The first number in this output is the loss over the training set, the second the accuracy. We have achieved 90% very good!

Setting optimizer hyper parameters

To set optimizer hyper parameters manually, we have to import the optimizer itself and then add it into our model. Like this:


In [15]:
from keras import optimizers

We are going to set the learning rate very low here (0.001) to show that the model learns much more slowly now


In [16]:
# Same Sequential model
model = Sequential()
# Add layers
model.add(Dense(units=320, input_dim=784, activation='tanh'))
model.add(Dense(units=160, activation='tanh'))
model.add(Dense(units=10, activation='softmax'))
# New compile statement
model.compile(loss='categorical_crossentropy',
              optimizer=optimizers.SGD(lr=0.001),
              metrics=['accuracy'])

In [17]:
# Training should be much more slow now
# x_train and y_train are Numpy arrays --just like in the Scikit-Learn API.
history = model.fit(X_train, y_train, epochs=10, batch_size=2048)


Epoch 1/10
60000/60000 [==============================] - 1s - loss: 2.5164 - acc: 0.1128     
Epoch 2/10
60000/60000 [==============================] - 1s - loss: 2.2299 - acc: 0.2035     
Epoch 3/10
60000/60000 [==============================] - 1s - loss: 2.0206 - acc: 0.3008     
Epoch 4/10
60000/60000 [==============================] - 1s - loss: 1.8544 - acc: 0.3823     
Epoch 5/10
60000/60000 [==============================] - 1s - loss: 1.7180 - acc: 0.4472     
Epoch 6/10
60000/60000 [==============================] - 1s - loss: 1.6038 - acc: 0.4993     
Epoch 7/10
60000/60000 [==============================] - 1s - loss: 1.5075 - acc: 0.5413     
Epoch 8/10
60000/60000 [==============================] - 1s - loss: 1.4246 - acc: 0.5763     
Epoch 9/10
60000/60000 [==============================] - 1s - loss: 1.3523 - acc: 0.6057     
Epoch 10/10
60000/60000 [==============================] - 1s - loss: 1.2896 - acc: 0.6302     

In [18]:
plt.plot(history.history['acc'])
plt.xlabel('Epochs')
plt.ylabel('Accuracy')
plt.show()



In [19]:
model.evaluate(x=X_test,y=y_test)


 9632/10000 [===========================>..] - ETA: 0s
Out[19]:
[1.2640684884071349, 0.63839999999999997]

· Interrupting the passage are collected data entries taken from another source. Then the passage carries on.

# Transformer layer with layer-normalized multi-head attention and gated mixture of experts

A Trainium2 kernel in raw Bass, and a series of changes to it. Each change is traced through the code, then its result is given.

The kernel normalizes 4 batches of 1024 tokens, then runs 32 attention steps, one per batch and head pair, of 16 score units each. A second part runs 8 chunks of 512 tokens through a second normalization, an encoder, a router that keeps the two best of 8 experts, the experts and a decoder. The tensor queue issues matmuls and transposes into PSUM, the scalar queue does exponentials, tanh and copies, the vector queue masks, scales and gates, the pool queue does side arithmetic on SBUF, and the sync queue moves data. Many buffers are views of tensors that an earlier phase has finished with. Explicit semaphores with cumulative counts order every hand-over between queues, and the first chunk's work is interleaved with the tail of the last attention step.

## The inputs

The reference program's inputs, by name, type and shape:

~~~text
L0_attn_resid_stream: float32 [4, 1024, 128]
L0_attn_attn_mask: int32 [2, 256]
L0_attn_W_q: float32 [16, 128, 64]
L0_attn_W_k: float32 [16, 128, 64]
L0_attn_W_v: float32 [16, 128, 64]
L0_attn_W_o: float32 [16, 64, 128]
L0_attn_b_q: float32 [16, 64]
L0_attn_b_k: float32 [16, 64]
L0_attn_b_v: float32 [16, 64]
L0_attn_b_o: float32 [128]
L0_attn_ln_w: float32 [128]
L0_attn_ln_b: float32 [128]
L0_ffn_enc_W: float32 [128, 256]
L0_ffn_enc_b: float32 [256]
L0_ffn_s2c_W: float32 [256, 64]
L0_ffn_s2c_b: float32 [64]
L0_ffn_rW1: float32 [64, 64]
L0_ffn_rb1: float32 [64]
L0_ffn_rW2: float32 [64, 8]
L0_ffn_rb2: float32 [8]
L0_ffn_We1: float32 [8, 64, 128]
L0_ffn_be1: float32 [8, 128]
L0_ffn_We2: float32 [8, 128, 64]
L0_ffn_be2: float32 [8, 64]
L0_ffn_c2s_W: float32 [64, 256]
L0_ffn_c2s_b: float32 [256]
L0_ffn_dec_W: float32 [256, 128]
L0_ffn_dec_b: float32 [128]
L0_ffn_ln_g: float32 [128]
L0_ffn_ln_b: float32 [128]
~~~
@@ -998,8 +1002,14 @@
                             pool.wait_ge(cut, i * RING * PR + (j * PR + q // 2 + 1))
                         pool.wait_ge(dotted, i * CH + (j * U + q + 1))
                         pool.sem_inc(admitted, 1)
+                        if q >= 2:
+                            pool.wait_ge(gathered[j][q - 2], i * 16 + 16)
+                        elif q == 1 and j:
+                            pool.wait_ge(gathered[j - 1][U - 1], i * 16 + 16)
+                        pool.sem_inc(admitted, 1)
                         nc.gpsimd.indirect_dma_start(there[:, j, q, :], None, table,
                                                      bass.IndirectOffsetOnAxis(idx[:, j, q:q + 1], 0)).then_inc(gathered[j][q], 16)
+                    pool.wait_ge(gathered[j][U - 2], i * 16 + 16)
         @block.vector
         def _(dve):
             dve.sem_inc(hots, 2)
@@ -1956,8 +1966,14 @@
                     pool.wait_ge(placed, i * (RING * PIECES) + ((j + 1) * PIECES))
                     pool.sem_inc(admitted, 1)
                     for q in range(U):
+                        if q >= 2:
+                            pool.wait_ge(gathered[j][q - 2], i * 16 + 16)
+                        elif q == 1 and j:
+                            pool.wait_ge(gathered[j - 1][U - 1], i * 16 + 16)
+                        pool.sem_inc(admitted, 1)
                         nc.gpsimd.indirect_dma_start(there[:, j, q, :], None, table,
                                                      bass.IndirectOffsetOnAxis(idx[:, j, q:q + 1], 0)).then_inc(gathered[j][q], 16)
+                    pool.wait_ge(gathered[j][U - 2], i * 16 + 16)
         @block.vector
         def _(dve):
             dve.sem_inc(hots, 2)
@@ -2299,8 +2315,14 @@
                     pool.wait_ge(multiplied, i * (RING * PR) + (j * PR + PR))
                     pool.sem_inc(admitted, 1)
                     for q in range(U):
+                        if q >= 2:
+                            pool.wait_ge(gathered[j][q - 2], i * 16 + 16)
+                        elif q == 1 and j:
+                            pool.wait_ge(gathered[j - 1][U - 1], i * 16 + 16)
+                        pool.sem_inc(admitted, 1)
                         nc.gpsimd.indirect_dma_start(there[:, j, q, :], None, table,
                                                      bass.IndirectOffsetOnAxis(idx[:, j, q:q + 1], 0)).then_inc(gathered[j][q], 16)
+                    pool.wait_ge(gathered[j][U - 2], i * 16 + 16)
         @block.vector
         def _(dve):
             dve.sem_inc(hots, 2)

As you can see, the model took a bit longer in the beginning but then achieved a better result: 91.9% accuracy!

Loading and saving models

Training models is hard work and requires a lot of computing power, so if we could not save the fruits of our work somehow we would be in trouble. Luckily, loading and saving models with Keras is quite simple. We can save a model as an H5 data file like this:


In [23]:
model.save('my_model.h5')

Loading a model works like this:


In [24]:
# First we need to import the corresponding function
from keras.models import load_model

In [25]:
model = load_model('my_model.h5')

After we have loaded a model from the h5 file we get the exact same keras model that we saved back.

Summary

And thus concludes our brief introduction to Keras. You have seen how to set up a simple model, how to set hyper parameters, and how to make Keras work with TensorBoard. To get more used to its sequential model, try implementing a different model for MNIST. Good luck!